For your male clients to achieve a six-pack, and for your female clients to have lean legs and buttocks, their body fat percentage must be low enough for the desired appearance:
| Appearance |
Males– Body Fat % |
Females – Body Fat % |
| Exceptional/Ripped |
3-6% |
9-12% |
| Excellent/Very Lean |
7-9% |
13-15% |
| Very Good/Lean |
10-14% |
16-20% |
| Fair/Good |
15-19% |
21-25% |
| Poor |
20-25% |
26-30% |
| Very Poor |
26-30%+ |
31-40% |
Exercise certainly promotes body fat loss, but the biggest battle our clients face is their intake of foods and fluids. As personal trainers it is crucial we address daily calorie consumption in the form of food diaries and implement a highly effective nutritional plan designed specifically for promoting body fat loss.
MEN – achieving the six-pack
Once a meticulous dietary plan has been implemented, the personal trainer then has to address exercise prescription and assess which exercises will fully stimulate the target muscle tissue. The biggest mistake I see exercisers make in fitness centres around the world is countless amounts of sit-ups and crunches being performed every day.
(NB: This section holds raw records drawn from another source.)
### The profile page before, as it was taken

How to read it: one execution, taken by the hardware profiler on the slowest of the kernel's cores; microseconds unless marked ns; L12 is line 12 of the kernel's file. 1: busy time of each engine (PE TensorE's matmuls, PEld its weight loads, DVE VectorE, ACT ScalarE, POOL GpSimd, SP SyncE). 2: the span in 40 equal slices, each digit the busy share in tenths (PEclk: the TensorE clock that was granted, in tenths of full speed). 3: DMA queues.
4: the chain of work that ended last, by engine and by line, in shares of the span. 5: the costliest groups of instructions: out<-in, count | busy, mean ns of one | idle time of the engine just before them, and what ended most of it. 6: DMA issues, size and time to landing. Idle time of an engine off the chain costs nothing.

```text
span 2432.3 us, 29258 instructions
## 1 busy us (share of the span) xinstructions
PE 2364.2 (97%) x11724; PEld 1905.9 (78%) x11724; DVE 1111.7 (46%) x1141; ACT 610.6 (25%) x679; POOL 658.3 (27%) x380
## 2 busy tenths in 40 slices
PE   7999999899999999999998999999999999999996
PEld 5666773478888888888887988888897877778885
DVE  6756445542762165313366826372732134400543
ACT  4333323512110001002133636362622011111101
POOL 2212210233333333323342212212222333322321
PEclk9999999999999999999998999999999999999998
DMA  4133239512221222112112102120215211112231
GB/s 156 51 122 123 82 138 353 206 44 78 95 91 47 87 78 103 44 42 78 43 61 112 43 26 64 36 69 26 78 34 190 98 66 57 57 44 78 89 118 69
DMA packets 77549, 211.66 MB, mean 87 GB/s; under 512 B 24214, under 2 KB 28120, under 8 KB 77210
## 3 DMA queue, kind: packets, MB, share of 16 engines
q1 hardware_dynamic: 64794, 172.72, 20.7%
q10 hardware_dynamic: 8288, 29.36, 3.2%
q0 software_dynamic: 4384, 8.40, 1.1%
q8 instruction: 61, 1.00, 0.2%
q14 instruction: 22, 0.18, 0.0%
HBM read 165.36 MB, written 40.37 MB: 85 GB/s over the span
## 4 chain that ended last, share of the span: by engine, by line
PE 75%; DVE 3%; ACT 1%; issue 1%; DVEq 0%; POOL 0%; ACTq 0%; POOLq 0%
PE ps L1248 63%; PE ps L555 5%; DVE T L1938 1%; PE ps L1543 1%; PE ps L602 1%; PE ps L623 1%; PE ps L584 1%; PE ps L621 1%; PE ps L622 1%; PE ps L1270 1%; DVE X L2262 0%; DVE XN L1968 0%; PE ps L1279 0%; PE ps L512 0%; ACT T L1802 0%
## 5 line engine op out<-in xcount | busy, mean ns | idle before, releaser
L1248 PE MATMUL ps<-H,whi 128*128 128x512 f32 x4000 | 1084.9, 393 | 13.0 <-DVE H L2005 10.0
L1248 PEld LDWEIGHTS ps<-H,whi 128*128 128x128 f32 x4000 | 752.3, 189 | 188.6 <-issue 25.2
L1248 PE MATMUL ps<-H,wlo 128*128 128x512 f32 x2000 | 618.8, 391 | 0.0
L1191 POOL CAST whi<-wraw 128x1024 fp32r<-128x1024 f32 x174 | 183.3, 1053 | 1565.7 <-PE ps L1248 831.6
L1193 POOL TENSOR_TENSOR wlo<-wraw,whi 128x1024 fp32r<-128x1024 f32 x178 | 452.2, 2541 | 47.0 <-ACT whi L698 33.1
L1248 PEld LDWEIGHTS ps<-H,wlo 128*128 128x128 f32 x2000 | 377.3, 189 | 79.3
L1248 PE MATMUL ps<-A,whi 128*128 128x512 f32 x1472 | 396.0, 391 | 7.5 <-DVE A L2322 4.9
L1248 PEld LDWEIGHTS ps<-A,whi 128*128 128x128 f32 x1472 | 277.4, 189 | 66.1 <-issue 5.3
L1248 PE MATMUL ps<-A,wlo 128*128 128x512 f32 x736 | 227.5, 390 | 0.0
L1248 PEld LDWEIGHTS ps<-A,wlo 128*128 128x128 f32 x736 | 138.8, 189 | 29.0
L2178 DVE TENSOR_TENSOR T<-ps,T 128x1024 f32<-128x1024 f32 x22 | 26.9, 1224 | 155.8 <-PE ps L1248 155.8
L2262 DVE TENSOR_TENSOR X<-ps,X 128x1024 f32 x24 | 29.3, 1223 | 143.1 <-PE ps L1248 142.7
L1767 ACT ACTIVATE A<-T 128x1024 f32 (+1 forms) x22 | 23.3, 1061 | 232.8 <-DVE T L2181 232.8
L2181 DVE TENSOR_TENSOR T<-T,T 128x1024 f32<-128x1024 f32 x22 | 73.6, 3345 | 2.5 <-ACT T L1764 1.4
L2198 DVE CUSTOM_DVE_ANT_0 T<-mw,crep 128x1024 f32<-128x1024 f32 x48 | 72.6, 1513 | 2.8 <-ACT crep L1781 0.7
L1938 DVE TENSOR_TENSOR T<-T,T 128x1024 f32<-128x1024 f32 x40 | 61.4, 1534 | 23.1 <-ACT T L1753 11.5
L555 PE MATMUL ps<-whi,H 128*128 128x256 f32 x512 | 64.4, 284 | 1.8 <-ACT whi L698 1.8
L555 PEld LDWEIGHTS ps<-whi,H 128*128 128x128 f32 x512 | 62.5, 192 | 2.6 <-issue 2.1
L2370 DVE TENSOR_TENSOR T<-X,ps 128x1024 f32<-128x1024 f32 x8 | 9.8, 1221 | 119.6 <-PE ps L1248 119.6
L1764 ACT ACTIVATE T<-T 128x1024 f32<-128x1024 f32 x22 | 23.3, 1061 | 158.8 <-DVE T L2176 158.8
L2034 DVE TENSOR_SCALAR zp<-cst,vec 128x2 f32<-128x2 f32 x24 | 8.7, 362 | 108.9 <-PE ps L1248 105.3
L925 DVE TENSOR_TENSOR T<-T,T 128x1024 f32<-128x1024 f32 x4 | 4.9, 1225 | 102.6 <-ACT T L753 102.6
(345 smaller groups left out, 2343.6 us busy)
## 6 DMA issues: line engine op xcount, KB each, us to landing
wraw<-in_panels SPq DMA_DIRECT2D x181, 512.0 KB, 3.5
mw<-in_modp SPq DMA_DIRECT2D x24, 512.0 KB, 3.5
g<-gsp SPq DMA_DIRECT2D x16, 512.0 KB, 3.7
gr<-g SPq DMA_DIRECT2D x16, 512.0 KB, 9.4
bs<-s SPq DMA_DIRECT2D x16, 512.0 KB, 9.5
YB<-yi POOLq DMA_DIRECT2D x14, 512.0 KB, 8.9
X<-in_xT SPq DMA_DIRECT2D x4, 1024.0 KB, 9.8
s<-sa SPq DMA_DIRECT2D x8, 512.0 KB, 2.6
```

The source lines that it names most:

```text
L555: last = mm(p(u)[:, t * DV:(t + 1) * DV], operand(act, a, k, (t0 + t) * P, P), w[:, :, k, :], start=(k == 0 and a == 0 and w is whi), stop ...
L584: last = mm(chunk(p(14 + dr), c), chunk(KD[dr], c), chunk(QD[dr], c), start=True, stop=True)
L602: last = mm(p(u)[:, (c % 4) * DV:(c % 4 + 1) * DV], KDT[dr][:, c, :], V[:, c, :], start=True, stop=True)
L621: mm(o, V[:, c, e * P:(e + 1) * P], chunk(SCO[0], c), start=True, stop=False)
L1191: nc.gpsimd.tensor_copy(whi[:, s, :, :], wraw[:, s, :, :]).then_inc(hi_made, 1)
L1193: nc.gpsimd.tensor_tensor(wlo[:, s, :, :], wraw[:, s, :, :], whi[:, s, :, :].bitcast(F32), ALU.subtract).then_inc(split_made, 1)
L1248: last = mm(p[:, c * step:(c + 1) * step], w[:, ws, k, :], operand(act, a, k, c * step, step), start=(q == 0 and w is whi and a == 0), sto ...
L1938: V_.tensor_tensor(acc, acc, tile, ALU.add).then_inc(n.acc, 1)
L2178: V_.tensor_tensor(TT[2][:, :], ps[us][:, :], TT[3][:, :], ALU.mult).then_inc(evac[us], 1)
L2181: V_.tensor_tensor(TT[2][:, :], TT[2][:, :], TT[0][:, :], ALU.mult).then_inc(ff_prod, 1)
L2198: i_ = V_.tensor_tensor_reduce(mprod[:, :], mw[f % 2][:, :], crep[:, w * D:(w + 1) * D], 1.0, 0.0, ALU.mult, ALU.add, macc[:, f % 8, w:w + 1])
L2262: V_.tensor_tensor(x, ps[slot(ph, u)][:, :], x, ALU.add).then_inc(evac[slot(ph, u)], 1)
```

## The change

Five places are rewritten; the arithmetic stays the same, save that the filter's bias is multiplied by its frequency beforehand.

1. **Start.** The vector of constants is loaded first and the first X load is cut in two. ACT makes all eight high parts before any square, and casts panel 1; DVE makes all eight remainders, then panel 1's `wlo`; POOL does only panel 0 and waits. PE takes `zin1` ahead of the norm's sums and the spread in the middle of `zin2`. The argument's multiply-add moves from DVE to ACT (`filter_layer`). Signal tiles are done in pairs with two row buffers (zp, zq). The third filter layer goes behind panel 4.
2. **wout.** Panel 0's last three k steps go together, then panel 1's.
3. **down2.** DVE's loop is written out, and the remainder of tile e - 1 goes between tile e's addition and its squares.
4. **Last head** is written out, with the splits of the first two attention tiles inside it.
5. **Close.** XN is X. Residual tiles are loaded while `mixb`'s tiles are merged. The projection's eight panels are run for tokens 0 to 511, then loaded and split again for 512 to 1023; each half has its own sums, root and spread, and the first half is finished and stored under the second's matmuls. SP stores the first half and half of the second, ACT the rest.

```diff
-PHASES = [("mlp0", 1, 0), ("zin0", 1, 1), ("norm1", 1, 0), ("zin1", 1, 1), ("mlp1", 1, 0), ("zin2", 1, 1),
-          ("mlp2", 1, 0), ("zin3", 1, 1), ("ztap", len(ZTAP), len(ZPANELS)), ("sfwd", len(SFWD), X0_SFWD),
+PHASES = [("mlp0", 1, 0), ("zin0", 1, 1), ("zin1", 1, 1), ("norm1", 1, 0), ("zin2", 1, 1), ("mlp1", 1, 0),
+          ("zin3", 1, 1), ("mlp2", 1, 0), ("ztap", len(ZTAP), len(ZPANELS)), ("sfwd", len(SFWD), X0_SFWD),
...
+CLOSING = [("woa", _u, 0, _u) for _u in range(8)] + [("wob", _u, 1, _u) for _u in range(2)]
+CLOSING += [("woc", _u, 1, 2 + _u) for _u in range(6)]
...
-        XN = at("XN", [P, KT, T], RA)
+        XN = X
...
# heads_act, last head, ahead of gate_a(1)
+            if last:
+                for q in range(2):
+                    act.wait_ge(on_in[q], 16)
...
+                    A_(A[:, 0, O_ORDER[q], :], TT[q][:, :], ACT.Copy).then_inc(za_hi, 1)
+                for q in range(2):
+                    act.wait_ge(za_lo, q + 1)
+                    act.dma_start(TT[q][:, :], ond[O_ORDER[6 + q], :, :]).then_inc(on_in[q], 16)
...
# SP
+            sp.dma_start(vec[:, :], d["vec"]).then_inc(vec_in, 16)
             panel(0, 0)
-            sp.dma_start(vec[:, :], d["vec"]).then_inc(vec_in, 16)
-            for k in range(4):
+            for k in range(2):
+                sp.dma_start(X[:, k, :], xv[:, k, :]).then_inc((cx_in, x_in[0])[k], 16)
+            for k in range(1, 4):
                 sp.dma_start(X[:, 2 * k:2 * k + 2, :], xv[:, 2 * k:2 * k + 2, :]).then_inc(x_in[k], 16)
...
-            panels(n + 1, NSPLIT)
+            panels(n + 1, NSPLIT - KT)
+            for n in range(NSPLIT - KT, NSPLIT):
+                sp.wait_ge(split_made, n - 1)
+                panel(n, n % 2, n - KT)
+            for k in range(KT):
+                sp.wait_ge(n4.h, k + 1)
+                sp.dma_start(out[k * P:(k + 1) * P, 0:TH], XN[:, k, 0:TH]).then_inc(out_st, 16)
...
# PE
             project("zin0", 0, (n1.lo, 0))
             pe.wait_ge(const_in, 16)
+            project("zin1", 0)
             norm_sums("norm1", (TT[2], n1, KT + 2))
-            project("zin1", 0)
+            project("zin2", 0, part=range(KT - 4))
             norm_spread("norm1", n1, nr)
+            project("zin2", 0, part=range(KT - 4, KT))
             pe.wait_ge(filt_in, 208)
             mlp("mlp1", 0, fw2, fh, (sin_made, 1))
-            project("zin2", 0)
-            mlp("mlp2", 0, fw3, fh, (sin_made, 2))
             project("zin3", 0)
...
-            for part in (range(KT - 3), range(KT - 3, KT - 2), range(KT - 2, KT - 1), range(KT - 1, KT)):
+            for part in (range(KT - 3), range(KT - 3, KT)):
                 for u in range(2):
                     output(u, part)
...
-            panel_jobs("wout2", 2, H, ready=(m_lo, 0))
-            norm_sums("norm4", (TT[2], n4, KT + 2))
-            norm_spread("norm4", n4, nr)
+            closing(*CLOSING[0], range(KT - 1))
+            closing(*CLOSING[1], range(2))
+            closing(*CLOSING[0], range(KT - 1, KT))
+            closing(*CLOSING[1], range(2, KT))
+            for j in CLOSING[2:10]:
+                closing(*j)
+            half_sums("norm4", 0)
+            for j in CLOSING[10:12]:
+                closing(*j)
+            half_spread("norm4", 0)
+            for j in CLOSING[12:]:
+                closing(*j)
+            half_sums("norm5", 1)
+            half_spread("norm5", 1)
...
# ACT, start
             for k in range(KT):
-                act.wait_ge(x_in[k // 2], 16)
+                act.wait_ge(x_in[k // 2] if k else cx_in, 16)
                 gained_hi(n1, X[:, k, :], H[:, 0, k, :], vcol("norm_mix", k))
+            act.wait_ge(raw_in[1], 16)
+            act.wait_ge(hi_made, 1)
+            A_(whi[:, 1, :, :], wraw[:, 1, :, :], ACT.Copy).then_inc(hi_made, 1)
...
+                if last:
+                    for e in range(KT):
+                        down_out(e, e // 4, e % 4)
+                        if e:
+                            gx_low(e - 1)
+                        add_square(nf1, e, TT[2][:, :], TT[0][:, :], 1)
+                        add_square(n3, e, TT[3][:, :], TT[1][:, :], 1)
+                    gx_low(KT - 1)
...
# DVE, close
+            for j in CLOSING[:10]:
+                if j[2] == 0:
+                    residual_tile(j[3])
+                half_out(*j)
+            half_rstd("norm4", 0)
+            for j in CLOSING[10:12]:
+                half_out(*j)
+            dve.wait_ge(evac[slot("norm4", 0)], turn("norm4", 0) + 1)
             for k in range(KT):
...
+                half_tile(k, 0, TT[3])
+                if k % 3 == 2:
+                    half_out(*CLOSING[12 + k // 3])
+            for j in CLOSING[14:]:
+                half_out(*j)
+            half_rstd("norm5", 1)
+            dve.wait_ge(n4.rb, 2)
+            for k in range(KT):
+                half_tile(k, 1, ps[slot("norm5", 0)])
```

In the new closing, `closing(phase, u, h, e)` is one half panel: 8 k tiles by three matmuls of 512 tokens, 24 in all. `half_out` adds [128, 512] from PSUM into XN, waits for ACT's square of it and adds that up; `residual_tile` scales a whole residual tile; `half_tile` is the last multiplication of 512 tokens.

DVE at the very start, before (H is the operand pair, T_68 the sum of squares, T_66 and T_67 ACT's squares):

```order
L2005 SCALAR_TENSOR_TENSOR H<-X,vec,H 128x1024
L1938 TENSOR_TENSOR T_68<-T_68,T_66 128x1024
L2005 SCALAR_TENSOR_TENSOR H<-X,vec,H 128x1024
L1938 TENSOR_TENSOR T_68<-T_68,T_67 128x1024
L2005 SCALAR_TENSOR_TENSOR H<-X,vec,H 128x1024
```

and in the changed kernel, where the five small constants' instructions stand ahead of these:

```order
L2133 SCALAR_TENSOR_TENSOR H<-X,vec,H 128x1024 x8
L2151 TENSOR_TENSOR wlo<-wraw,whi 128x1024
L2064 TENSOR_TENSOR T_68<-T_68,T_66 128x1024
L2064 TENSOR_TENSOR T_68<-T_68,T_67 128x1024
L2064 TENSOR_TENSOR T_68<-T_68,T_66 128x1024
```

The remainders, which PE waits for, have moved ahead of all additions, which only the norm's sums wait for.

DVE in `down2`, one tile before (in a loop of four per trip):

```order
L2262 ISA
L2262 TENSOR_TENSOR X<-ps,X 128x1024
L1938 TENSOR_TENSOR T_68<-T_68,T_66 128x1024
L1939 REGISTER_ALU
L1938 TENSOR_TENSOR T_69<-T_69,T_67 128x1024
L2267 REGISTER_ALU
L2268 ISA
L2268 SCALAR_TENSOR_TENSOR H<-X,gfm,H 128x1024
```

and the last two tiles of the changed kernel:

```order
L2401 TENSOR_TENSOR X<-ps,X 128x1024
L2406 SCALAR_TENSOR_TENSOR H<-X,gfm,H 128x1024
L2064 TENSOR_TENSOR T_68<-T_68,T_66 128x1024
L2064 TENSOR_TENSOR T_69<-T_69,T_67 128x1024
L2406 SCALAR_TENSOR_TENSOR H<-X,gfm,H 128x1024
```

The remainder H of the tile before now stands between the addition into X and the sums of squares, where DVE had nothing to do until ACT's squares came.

For many now, including myself, sit-ups are an old-fashioned and out-of-date exercise, and in the years to come they will be considered so. They are not completely ineffective, but without question the abdominals and obliques can be stimulated far more effectively using rotation exercises with cables.
At the US Olympic Training Centre in Colorado Springs, a standing rotary torso machine was designed as strength and conditioning coaches became wise to the concept of functional rotary training for the trunk, rather than ineffective crunches being performed lying on the ground.1
One of the main criticisms of sit-ups is the lack of resistance placed upon the muscle group. It is not uncommon for an individual to be able to perform numerous amounts of sit-ups as the stress being placed upon the abdominals is moderate at best. Additionally sit-ups require movement through one plane of motion, sagittal, which is non-functional. To fully stress the entire abdominal musculature, we need to move through all three planes of motion.
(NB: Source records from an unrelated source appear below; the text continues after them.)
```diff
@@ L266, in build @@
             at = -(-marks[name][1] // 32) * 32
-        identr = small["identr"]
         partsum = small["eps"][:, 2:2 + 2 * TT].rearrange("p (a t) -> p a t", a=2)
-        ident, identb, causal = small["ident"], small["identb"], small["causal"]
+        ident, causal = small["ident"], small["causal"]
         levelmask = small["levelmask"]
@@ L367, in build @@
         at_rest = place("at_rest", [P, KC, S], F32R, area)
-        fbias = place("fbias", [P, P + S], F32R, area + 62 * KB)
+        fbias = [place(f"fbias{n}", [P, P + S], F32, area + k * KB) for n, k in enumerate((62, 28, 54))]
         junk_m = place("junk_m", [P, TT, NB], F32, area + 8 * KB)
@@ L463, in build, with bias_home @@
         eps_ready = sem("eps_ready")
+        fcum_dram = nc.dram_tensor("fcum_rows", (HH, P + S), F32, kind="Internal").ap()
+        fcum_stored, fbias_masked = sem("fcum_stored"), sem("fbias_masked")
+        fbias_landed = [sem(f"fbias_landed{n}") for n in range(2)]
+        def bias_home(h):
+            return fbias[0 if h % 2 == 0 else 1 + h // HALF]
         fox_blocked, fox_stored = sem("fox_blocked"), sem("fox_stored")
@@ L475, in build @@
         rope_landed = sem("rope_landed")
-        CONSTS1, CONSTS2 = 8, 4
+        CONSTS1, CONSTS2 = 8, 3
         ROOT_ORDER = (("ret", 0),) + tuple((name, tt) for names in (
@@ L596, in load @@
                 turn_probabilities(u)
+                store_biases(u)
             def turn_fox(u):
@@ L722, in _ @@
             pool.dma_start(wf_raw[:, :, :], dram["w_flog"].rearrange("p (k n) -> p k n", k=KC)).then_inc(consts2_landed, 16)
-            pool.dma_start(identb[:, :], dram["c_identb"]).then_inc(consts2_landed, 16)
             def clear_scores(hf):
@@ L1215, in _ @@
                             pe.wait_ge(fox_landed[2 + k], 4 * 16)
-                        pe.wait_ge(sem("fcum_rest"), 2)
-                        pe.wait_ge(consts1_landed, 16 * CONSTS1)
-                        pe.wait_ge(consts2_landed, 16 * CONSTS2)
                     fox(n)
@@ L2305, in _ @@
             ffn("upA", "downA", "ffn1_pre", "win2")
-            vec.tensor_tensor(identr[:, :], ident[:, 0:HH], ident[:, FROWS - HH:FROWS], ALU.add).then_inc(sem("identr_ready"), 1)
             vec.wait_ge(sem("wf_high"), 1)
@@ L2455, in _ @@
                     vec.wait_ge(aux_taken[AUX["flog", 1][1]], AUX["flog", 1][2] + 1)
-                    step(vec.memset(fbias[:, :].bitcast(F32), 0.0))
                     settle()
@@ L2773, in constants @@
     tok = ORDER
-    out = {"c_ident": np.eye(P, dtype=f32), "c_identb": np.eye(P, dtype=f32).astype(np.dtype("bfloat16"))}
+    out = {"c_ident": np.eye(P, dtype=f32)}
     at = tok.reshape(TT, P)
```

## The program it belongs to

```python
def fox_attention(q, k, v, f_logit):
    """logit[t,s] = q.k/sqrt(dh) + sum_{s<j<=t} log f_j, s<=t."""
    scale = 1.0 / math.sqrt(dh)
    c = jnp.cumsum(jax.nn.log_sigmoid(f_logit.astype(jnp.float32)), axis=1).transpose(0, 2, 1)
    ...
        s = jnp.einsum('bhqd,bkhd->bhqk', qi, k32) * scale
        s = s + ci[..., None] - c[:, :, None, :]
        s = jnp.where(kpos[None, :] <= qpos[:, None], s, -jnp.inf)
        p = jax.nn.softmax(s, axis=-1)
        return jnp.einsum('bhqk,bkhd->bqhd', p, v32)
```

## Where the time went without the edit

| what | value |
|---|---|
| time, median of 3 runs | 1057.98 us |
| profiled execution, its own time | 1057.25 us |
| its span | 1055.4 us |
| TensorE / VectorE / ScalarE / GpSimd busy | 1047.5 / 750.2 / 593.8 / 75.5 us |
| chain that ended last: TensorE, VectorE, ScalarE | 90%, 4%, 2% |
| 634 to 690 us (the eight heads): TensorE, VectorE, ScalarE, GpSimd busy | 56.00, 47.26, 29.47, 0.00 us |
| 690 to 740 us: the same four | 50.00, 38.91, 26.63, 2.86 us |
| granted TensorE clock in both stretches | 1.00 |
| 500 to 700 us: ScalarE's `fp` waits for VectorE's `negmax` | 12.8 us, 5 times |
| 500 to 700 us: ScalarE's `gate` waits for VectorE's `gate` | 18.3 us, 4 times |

When using cable exercises we have an advantage as we can use a higher resistance through quality functional rotation of the trunk. The abdominals and obliques are not used for forward flexion as much as they are used for stabilisation and rotation. When we rotate our trunk with a cable resistance, our entire core region will contract in order to limit rotation. Additionally, when we use standing cable exercises through rotation, we are activating so many more motor units from other muscle groups, such as the hips, spinal stabilisers, and the lower extremities, therefore increasing energy expenditure.
This is highly advantageous for the personal trainer and client as isolating muscle groups costs time, something that we and our clients never seem to have enough of. If we can combine our muscle groups through functional movements, we are then implementing far more innovative and effective personal training sessions.
The advances towards rotation exercises for core development stem from physical therapists such as Gray Cook who combines the theories of rehabilitation with strength training. Cook states the vital importance of combining relevant movements with resistance through appropriate ranges of movement rather than isolation exercises.
The integration rather than isolation notion was advanced further into sports training that is movement-based incorporating numerous rotational movements. Through performing exercises which combine muscle groups through rotation, our clients will strengthen their core region far more effectively as they are training their core muscles to contract to prevent full rotation. This is not the case when our clients perform sit-ups or crunches. Additionally, our muscles contract more effectively when they are lengthened prior to contraction – this is not possible when performing sit-ups.
The following four exercises fully stimulate the entire core region as well as activating numerous other muscle groups through functional movements:

1. Cable rotation
The initial rotation should be a fast-explosive movement, followed by a slow, well-controlled eccentric phase.
2. Reverse woodchoppers
Similarly to cable rotations, we must slow the eccentric phase after the initial fast-explosive rotation.
3. Rows with lunges
An incredible exercise for function, core activity, and muscle recruitment of the entire body. This exercise should be performed at a controlled speed.
4. Step and rotate
From a standing position, step sideways rotating the trunk, creating an intense contraction of the trunk muscles. Hold for one second and return in a controlled movement.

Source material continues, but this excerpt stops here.